Infine lavorano sulle nostre richieste, semplificandole, riducendo il numero di token che le compongono.
Meno token significa meno variabili da elaborare, e quindi meno tempo macchina e risorse da utilizzare.
Ma significano anche (di nuovo) perdita di precisione.
Ma quindi cosa succederà?
Fare previsioni è lo sport più facile. Sbagliarle, ancora di più.
Che qualcosa cambierà è certo.
Lo scossone economico arriverà, i soldi facili finiranno, i capitali inizieranno a chiedere conto (hanno già iniziato). Cambieranno alcune carte in tavola, ma il gioco non salterà per aria, perché i servizi e i flussi aziendali in cui l'AI è parte importante e non accessoria sono tantissimi nonostante i cambiamenti di rotta.
Il punto vero sarà rendere l'AI, o meglio i servizi AI, sostenibili. E qui la storia potrebbe ripetersi.
I motori di ricerca non sono nati con le pubblicità. Hanno aspettato. Poi le hanno infilate ovunque.
Netflix e Amazon Prime hanno iniziato senza spot.
OpenAI ha già lasciato intendere che potrebbe fare lo stesso. Magari per chi non paga.

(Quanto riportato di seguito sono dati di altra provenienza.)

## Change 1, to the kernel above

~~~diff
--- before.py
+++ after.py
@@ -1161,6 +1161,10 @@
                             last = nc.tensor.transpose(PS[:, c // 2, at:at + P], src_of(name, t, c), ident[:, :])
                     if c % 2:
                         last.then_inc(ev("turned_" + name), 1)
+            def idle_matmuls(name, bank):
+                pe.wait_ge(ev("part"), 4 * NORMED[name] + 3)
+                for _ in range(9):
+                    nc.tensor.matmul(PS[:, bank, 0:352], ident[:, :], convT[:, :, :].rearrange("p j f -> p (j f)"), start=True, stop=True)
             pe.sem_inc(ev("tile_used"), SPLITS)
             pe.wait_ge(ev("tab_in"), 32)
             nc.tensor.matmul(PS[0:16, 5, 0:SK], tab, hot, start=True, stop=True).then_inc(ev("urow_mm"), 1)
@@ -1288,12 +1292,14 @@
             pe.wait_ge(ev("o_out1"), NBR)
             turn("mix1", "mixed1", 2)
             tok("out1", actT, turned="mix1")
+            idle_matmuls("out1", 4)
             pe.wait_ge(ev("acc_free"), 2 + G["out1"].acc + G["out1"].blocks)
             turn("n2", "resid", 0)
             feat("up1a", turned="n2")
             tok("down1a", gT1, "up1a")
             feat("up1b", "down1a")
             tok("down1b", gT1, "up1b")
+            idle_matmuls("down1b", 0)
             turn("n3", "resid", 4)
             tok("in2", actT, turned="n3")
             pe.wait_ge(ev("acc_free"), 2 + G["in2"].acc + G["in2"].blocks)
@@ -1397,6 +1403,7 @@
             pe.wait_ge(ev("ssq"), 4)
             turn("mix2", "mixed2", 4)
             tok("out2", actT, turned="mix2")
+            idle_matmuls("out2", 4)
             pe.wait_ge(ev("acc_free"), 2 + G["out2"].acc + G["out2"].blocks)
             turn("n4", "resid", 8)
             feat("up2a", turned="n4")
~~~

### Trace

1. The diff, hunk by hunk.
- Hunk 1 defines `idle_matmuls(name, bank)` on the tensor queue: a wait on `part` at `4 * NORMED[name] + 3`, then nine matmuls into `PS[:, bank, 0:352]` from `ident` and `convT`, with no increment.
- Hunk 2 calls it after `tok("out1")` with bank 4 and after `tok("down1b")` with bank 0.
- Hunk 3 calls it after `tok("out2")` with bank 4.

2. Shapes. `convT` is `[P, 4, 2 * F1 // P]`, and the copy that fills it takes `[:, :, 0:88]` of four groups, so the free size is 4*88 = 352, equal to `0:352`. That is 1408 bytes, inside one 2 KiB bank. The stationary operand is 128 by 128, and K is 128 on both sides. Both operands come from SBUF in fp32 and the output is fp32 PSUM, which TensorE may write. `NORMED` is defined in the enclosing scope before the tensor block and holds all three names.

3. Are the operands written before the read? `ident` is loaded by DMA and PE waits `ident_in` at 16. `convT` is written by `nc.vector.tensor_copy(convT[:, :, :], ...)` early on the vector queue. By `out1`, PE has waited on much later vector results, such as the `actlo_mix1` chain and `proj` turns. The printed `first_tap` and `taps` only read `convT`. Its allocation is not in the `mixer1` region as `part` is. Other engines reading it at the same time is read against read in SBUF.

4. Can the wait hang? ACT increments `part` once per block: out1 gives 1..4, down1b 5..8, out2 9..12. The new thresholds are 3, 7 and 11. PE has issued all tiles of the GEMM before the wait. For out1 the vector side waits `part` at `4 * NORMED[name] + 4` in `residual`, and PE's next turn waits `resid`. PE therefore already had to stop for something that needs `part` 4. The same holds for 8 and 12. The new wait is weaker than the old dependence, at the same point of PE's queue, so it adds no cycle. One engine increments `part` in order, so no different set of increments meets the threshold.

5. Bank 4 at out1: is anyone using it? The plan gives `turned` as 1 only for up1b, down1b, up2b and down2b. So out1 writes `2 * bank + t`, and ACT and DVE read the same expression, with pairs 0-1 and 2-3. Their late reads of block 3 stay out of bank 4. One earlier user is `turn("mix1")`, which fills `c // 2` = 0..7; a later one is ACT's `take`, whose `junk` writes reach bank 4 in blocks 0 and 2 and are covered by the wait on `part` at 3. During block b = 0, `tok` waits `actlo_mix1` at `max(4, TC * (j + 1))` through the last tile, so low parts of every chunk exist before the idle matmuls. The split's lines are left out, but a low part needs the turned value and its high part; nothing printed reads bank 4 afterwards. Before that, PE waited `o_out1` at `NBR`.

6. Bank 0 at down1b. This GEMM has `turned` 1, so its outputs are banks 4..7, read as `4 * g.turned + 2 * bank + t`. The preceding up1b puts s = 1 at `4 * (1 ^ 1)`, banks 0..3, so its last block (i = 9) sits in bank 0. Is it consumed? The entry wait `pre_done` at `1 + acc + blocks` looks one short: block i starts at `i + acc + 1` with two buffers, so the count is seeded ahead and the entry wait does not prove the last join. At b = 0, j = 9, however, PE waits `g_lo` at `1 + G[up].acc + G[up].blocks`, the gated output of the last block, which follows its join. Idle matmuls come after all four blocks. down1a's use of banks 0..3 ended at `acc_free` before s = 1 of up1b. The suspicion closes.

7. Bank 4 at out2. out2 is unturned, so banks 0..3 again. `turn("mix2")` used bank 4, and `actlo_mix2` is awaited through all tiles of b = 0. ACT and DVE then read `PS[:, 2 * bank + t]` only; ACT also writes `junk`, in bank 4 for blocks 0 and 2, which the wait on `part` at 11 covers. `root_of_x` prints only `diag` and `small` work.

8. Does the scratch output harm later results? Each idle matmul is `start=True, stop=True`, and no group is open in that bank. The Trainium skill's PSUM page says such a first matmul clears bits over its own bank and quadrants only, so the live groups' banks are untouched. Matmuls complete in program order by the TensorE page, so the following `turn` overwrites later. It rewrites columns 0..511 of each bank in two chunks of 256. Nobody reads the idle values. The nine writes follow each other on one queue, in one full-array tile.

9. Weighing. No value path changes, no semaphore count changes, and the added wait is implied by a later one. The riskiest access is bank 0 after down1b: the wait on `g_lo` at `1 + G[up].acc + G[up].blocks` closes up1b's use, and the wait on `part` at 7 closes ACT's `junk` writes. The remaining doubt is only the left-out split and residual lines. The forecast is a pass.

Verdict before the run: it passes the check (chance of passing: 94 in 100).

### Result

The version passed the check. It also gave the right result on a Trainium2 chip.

Per molte applicazioni invece la strada sarà, anzi lo è già ora, lo sviluppo di sistemi con modelli propri, bloccati nell'ecosistema aziendale e senza interazioni con il mondo esterno.
Niente accesso al mondo esterno. Niente API. Nessuna creatura gigante da 70 miliardi di parametri. Modelli verticali, con costi molto meno impattanti.
Esistono degli esempi in tal senso, modelli specializzati in ambito medico (https://sites.research.google/med-palm/ ), legale (https://lawchatgpt.com/ ), finanziario (https://github.com/AI4Finance-Foundation/FinGPT ).
E noi?
Noi, che usiamo l'AI per lavorare (tralascio i fini ludici), dobbiamo continuare a fare quello che stiamo facendo.
Dobbiamo continuare a usarla. Con lucidità.
Non inseguire l’effetto wow.
Non abboccare all’ennesimo aggiornamento che “rivoluziona tutto”.
Essere coscienti che l'AGI non è dietro l'angolo, che l’AI resta uno strumento.
Versatile, potente, utile. Ma sempre uno strumento.
E uno strumento, per definizione, non fa niente da solo.
Serve la testa che lo impugna e che sa come e quando usarlo.